Sexta-feira, 29 Março

«La jalousie» (Ciúme) por Duarte Mata

É bastante memorável a tradição do amor no cinema francês. O amor, mas também o ciúme, como no caso de alguns dos melhores filmes de Truffaut (Angústia; Jules e Jim; A Mulher do Lado) ou de Godard (Masculino, Feminino; O Desprezo). Filmes muito pessoais e característicos que, numa simplicidade pouco romântica e sincera, conseguem fazer retratos originais e lúcidos dos atritos relacionais que surgem no quotidiano, qual teatro introspectivo onde um personagem representa os seus vários papéis herméticos. Com Ciúme, o mais recente trabalho de Philippe Garrel, essa tradição mantém-se firme.

Dividido em duas partes, “Mantive os anjos” e “Fogo na Pólvora”, Ciúme retrata a decadência amorosa de Louis, um pequeno ator na casa dos 30 (Louis Garrel, cada vez mais próximo de ser o Pierre Léaud da sua geração) que tenta arranjar um emprego para a sua atual namorada, Claudia (Anna Mouglalis).
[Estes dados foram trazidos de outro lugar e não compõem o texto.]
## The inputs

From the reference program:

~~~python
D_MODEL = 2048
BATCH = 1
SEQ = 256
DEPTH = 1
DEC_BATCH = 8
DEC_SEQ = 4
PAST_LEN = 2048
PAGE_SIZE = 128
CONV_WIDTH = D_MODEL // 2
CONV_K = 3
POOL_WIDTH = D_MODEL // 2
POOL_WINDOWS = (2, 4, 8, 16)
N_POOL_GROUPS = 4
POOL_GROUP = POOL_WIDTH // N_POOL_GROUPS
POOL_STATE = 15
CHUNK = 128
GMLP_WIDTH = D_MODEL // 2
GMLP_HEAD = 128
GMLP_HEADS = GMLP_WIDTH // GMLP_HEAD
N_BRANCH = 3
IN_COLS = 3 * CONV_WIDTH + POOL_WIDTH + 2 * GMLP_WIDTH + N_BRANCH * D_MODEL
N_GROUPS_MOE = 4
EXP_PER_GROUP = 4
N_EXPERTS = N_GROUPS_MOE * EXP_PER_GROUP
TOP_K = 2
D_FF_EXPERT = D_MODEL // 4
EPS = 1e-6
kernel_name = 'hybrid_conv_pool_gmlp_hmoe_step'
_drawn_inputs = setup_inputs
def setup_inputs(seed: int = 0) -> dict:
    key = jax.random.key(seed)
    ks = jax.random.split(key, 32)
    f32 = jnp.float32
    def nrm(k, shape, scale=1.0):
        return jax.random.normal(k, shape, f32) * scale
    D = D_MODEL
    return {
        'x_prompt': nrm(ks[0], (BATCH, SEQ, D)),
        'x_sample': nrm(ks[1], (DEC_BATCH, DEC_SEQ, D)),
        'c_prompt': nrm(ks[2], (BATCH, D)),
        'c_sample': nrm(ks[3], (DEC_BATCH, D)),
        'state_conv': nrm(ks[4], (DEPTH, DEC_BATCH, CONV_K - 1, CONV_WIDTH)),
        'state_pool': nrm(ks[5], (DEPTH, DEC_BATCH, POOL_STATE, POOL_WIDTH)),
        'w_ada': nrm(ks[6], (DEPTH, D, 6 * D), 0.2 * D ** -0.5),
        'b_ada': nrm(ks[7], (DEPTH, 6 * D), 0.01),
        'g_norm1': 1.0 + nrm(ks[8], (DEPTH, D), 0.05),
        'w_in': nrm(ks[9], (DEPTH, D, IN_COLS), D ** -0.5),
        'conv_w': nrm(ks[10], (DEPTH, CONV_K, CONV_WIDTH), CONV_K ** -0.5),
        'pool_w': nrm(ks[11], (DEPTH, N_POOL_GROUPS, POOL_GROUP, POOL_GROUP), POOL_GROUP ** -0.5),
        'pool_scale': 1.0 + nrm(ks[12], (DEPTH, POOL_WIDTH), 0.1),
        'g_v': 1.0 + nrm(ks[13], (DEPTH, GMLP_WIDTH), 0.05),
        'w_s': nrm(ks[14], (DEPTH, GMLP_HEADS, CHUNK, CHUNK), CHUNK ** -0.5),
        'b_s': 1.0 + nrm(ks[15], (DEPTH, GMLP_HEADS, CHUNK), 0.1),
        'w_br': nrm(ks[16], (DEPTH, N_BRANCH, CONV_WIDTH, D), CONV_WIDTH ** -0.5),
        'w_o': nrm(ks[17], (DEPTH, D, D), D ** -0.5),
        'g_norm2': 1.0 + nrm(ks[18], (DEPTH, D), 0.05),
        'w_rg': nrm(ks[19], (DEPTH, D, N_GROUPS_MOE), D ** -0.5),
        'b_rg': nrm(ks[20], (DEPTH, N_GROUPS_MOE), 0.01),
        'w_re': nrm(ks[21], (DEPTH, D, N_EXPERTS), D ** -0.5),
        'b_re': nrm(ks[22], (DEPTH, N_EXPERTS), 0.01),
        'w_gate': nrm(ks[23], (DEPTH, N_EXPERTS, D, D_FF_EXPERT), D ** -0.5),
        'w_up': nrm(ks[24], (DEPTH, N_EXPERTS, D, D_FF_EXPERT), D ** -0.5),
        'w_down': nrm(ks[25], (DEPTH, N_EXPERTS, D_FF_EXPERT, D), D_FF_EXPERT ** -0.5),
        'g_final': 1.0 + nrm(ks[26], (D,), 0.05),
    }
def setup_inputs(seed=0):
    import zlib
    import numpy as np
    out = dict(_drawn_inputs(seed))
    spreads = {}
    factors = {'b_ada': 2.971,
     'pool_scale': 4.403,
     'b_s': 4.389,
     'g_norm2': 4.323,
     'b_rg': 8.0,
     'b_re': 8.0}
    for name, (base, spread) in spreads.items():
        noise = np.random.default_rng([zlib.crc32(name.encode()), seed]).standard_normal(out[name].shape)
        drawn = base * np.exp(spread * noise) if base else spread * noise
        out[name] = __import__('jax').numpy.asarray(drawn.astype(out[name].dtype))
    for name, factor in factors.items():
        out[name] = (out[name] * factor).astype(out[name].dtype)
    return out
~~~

Charlotte, a filha do primeiro (a pequena e curiosa Olga Milshtein) admira a segunda, o que provoca um dos ciúmes do título na mãe da pequena (Rebecca Convenant), abandonada por Louis. Frustrada com o falhanço do seu amante, Claudia trai-o com um homem que lhe poderá dar a segurança e a independência financeira que precisa.

Sobre relações. Amantes, pais e filhos, irmãos, professores e alunos. Que podem levar à morte ou à esperança. Os fragmentos despedaçados com que as pessoas são feitas, a dor da perda e da sinceridade. A felicidade que pode estar num passeio num parque em família, ou o tormento de ouvir a filha dizer que a nova namorada do pai é “bestial”. Eis como definir o objeto raro que de que estamos diante.

O filme desenvolve-se num preto-e-branco melancólico (como Os Amantes Regulares, um dos anteriores filmes do cineasta), filmado manualmente, numa precisão quase perfeita do diretor de fotografia Willy Kurant (responsável por anteriores trabalhos de Garrel, mas também por filmes de Pialat e Godard). O método de trabalho generoso do realizador – trabalho da cena nos ensaios, no plateau, e, por fim, depois de definidas as posições de câmara, o que resulta em takes únicos e raramente repetidos – atribui resultados satisfatórios, uma produção rápida e independente que não deve ser subestimada, dando o espaço mais que necessário para os seus atores se exprimirem e até mesmo improvisarem. De notar também a banda sonora íntima e variegada, da autoria de Jean-Louis Aubert, que confere uma sensibilidade adicional a cada cena que apoia.

Embora o argumento tenha sido escrito a oito mãos, é nas imagens que reside a poesia deste filme como, por exemplo, numa cena da primeira parte, onde uma mulher lava os pés de um idoso, quadro que o cenário bíblico já nos habitou mas que não deixa de ter a sua peculiaridade na história de um homem que não procura a expiação dos pecados do amor, mas sim é esta última que o encontra.

Por ter vários pormenores biográficos da família do realizador (o seu filho interpreta uma personagem baseada no seu pai; a criança do filme representa o próprio Garrel), este filme torna-se um convite para conhecer um artista e a sua opinião da cadeia de proximidades capaz de se estabelecer numa vida angustiada, o qual não quer ser recusado. É na família, diz-nos Garrel, que reside o amor incondicional. Nostálgico pelos mestres a quem presta homenagem, é o mais perto que tivemos recentemente desse espírito da Nouvelle Vague que muitos contemporâneos franceses tentam imitar, mas raros são os que o conseguem.

O melhor: A temática das relações e das suas fragilidades, a par de uma fotografia monocromática notável.
O pior: A debilidade da câmara tremida em algumas cenas.